Так вот, на этюдах… Иногда из кустов выбредал неизвестный или пара неизвестных. Предполагая у них злобные намерения, мы щупали наши ножи. Неизвестные или проходили стороной, лишь косясь на нас издали, или приближались, воровато шаря глазами. Написав «воровато», я не ошибся, потому что, согласно нашей эстетике, мир был населен уродами, недоносками, плодами смешения дурных кровей и дурной наследственности. И согласно нашей эстетике, если выходил вдруг на поляну инвалид, мы с Андрюшкой радостно переглядывались. Думаю, по молодости нам нравилось необыкновенное. Дул вдруг свежий ветер, пахнущий весенней зеленью, он не нравился нам, но вдруг задувал он под чуть другим углом и доносил запах затхлого дыма! Это в паре сотен метров от поляны замаскировавшийся среди деревьев допотопный заводик — два здания красного кирпича — жег свой мусор, и мы жадно вдыхали запах. Гниль. Хорошо!

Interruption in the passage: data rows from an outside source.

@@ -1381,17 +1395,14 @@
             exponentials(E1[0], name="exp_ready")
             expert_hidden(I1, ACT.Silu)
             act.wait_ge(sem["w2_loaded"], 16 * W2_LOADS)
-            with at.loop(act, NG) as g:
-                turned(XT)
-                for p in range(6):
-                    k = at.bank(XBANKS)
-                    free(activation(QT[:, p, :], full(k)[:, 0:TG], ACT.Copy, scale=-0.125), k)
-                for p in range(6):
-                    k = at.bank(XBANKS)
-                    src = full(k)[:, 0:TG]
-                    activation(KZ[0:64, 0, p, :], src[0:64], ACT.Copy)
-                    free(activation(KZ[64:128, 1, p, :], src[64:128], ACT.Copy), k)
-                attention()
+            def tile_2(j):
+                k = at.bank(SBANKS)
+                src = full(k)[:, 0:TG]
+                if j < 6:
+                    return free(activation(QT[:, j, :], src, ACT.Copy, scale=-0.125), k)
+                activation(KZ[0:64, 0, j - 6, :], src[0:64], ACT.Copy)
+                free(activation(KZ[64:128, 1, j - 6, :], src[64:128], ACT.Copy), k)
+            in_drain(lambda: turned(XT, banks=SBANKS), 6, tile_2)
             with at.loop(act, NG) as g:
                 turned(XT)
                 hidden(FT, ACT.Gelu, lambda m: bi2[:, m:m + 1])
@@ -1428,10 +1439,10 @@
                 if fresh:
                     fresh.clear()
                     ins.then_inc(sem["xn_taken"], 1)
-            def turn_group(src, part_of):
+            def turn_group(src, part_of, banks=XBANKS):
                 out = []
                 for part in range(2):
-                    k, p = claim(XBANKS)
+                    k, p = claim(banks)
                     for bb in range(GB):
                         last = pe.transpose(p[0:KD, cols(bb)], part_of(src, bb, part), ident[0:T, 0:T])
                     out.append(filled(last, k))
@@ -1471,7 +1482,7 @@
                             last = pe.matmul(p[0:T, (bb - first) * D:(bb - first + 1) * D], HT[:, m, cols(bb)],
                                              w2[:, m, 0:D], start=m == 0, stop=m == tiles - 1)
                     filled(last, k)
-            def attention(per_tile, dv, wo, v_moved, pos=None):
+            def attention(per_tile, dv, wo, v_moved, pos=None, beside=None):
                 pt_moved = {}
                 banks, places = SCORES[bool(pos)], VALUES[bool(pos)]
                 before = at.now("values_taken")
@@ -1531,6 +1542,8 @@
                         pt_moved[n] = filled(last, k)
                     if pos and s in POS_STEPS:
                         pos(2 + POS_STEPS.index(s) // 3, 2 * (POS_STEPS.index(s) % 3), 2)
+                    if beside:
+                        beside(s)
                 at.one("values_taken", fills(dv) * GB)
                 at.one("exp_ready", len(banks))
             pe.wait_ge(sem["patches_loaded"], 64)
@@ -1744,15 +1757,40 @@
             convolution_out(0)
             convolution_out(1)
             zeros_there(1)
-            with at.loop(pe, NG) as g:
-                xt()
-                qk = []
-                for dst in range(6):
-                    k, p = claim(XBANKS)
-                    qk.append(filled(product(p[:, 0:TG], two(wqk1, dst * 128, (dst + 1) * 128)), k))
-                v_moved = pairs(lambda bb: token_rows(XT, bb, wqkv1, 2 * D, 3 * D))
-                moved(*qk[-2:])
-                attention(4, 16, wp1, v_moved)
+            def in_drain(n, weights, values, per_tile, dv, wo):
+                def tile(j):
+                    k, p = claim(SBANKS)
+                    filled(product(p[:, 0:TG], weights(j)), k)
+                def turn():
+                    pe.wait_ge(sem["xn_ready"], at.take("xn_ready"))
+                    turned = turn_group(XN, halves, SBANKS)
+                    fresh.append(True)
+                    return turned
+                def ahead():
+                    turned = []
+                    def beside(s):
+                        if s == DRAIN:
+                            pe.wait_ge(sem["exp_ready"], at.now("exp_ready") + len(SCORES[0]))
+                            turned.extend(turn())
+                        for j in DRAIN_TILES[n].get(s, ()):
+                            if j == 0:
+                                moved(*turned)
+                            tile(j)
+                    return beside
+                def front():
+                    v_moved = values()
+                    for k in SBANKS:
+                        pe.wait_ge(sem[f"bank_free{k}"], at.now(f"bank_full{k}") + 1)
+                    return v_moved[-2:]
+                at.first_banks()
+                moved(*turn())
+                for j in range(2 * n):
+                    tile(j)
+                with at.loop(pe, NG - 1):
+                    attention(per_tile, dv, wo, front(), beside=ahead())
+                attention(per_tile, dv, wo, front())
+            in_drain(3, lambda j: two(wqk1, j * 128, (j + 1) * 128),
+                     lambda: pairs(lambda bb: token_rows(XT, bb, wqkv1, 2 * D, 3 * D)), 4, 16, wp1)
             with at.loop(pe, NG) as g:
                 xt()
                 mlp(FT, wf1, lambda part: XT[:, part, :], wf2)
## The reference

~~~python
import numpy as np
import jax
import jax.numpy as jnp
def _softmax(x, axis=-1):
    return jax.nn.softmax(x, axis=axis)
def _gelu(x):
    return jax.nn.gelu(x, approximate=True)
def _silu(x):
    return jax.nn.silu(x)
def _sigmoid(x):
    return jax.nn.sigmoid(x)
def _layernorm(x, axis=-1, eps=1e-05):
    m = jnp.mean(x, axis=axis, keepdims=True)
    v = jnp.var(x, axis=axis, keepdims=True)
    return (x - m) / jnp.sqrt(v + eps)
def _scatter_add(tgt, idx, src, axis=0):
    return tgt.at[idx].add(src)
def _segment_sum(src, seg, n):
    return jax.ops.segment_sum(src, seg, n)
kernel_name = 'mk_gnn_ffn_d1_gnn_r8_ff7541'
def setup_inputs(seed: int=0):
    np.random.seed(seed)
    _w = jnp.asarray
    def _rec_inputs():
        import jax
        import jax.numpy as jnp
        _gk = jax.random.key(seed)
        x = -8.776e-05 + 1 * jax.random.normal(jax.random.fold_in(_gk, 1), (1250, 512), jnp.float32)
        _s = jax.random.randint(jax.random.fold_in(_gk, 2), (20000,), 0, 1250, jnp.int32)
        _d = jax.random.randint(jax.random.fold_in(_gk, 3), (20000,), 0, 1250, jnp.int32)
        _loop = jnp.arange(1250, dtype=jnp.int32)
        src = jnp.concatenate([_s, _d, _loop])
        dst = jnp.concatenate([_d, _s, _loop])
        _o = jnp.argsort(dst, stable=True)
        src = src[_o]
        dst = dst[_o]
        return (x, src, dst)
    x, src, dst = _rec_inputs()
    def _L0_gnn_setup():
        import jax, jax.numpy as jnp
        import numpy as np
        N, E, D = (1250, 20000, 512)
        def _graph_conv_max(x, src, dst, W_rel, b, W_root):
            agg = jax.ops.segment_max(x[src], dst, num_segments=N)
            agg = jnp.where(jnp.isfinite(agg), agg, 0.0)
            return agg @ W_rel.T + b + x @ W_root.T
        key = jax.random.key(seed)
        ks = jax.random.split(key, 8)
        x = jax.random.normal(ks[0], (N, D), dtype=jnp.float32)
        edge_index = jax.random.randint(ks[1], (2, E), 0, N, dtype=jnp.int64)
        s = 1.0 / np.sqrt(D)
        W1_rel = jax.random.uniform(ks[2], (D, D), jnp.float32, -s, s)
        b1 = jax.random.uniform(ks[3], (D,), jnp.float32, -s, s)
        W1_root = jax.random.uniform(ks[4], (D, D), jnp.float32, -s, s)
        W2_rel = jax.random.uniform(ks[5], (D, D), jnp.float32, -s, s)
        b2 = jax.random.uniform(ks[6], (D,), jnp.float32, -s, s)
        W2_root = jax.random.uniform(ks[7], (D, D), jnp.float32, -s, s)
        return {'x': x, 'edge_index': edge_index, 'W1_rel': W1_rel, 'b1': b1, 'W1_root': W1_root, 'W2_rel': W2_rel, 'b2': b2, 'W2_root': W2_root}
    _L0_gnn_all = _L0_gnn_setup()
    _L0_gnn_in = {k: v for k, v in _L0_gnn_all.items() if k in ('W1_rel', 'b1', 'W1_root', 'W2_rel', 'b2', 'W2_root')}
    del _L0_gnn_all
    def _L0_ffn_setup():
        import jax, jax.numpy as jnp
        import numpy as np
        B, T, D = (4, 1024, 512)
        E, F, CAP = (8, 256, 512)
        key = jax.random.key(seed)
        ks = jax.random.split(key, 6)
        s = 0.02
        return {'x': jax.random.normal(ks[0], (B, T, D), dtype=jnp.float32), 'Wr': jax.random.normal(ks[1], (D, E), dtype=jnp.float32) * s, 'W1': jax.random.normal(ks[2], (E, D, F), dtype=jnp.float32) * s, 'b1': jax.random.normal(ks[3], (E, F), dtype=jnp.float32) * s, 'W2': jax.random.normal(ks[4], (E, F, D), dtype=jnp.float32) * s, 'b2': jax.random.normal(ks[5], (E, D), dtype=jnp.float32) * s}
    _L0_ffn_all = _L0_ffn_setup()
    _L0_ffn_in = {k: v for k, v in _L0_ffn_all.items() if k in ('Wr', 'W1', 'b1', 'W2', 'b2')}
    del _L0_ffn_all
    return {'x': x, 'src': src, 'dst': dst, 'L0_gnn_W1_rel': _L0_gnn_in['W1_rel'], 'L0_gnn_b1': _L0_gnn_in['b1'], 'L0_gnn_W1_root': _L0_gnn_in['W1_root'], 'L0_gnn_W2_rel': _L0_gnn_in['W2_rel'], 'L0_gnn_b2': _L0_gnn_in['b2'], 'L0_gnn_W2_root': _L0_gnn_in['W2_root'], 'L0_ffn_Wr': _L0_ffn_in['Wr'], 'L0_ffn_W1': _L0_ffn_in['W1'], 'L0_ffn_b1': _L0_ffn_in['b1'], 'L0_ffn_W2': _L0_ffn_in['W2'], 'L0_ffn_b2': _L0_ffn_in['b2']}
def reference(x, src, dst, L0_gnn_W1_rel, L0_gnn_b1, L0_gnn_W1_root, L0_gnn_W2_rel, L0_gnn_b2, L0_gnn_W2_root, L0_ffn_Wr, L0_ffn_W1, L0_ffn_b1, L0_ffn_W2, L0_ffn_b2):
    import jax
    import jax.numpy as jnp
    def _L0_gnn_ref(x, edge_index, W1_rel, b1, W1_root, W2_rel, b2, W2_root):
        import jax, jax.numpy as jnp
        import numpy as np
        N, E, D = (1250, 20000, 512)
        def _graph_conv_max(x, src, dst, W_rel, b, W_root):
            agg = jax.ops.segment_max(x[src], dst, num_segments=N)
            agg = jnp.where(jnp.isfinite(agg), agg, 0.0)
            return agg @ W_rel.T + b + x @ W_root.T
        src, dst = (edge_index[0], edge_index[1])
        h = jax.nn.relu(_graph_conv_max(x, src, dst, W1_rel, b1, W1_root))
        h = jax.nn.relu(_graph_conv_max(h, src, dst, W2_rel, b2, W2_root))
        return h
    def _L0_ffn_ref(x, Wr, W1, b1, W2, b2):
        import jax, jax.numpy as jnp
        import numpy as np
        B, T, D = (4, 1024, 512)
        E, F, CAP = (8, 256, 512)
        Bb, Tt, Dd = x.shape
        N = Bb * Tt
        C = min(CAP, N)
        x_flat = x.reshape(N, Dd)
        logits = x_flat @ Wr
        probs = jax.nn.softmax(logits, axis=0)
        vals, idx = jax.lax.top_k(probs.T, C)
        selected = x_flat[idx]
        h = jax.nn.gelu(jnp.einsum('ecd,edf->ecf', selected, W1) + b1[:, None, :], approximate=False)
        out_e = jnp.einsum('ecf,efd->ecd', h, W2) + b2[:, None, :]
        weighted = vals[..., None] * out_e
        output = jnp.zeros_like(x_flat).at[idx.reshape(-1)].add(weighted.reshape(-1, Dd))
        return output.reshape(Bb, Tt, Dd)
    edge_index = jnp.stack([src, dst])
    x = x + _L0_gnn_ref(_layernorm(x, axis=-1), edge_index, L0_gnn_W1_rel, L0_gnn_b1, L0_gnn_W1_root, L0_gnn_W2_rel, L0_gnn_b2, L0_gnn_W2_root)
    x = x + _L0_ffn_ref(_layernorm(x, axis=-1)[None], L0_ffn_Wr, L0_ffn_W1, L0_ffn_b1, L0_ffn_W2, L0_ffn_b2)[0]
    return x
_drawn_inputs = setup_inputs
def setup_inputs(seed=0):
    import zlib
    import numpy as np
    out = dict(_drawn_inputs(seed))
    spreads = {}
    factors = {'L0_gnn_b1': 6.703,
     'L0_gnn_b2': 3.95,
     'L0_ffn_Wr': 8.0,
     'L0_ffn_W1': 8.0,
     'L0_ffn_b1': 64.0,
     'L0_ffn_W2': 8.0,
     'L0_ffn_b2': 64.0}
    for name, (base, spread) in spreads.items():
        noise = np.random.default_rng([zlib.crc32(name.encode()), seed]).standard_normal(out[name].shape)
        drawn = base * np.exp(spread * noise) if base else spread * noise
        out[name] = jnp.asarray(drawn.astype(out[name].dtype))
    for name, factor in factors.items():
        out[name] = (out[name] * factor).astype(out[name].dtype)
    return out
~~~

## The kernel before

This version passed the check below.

В Андрюшкином доме на его же лестничной площадке жил старый кореец. Андрюшка с упоением рассказывал, что однажды выносил мусорное ведро, и в нем среди прочего находился завонявший кусок мяса, — уходя на дежурство, Андрюшка забыл сунуть мясо в холодильник… Кореец, взбиравшийся по лестнице, подвигал ноздрями и остановил Андрюшку. Кореец узнал по запаху разлагающееся мясо и выпросил его у художника. «Корейцы специально закапывают мясо в землю, дабы оно протухло. Протухшее мясо у них — деликатес», — разглагольствовал Андрюшка. Хотя мы оба тотчас поместили протухшее мясо в нашу эстетику, ни я, ни он не были готовы к поеданию такого мяса. Но вот другое блюдо из корейского меню — собачатину — мы с Андрюшкой хотели бы отведать, и Андрюшка попросил корейца приобщить нас к поеданию собак. Кореец, хитро улыбаясь, уверил нас, что легенды о корейцах, поедающих собачатину, — клевета. Мы решили, что он боится закона. Однако нам было неизвестно, существует ли в Уголовном кодексе СССР закон, запрещающий поедание собак. Возвращаясь однажды с этюдов и проходя по «Киилинг граундс», среди трупов лягушек, Андрюшка предложил мне отрезать у них лапки и приготовить дома эти самые знаменитые лягушачьи лапки. Он не знал, как их готовить, не знал и я, мы решили, что сварим лапки и будем есть их с майонезом. Андрюшка остановился, извлек из ящика с красками скальпель в чехле, Андрюшка все же был фельдшер, потому носил с собой скальпель, не расставаясь с ним, и мы брезгливо стали собирать трупики. Диких мальчиков нигде не было видно. Лишь со стороны города, из-за железнодорожной насыпи, донеслись к нам вдруг крики детей. Неизвестно, злодеев ли подростков или же детей помладше. «Слушай, — сказал я, — может быть, они уже разложились и не годятся в пищу. Отравимся еще на хуй». Андрюшка подумал, скальпель в руке — лягушка на ящике с красками, брюшко сомкнулось вокруг смертельной раны, лишь несколько красно-синих пленок тянутся от живота, подумал и изрек: «Солнца не было, Лимонов, температура еще низкая, ни хуя они не успели испортиться». И, приказав мне взяться за голову лягушки, стал отрезать у трупика конечности…
Трупов было множество, но нас хватило лишь на десяток.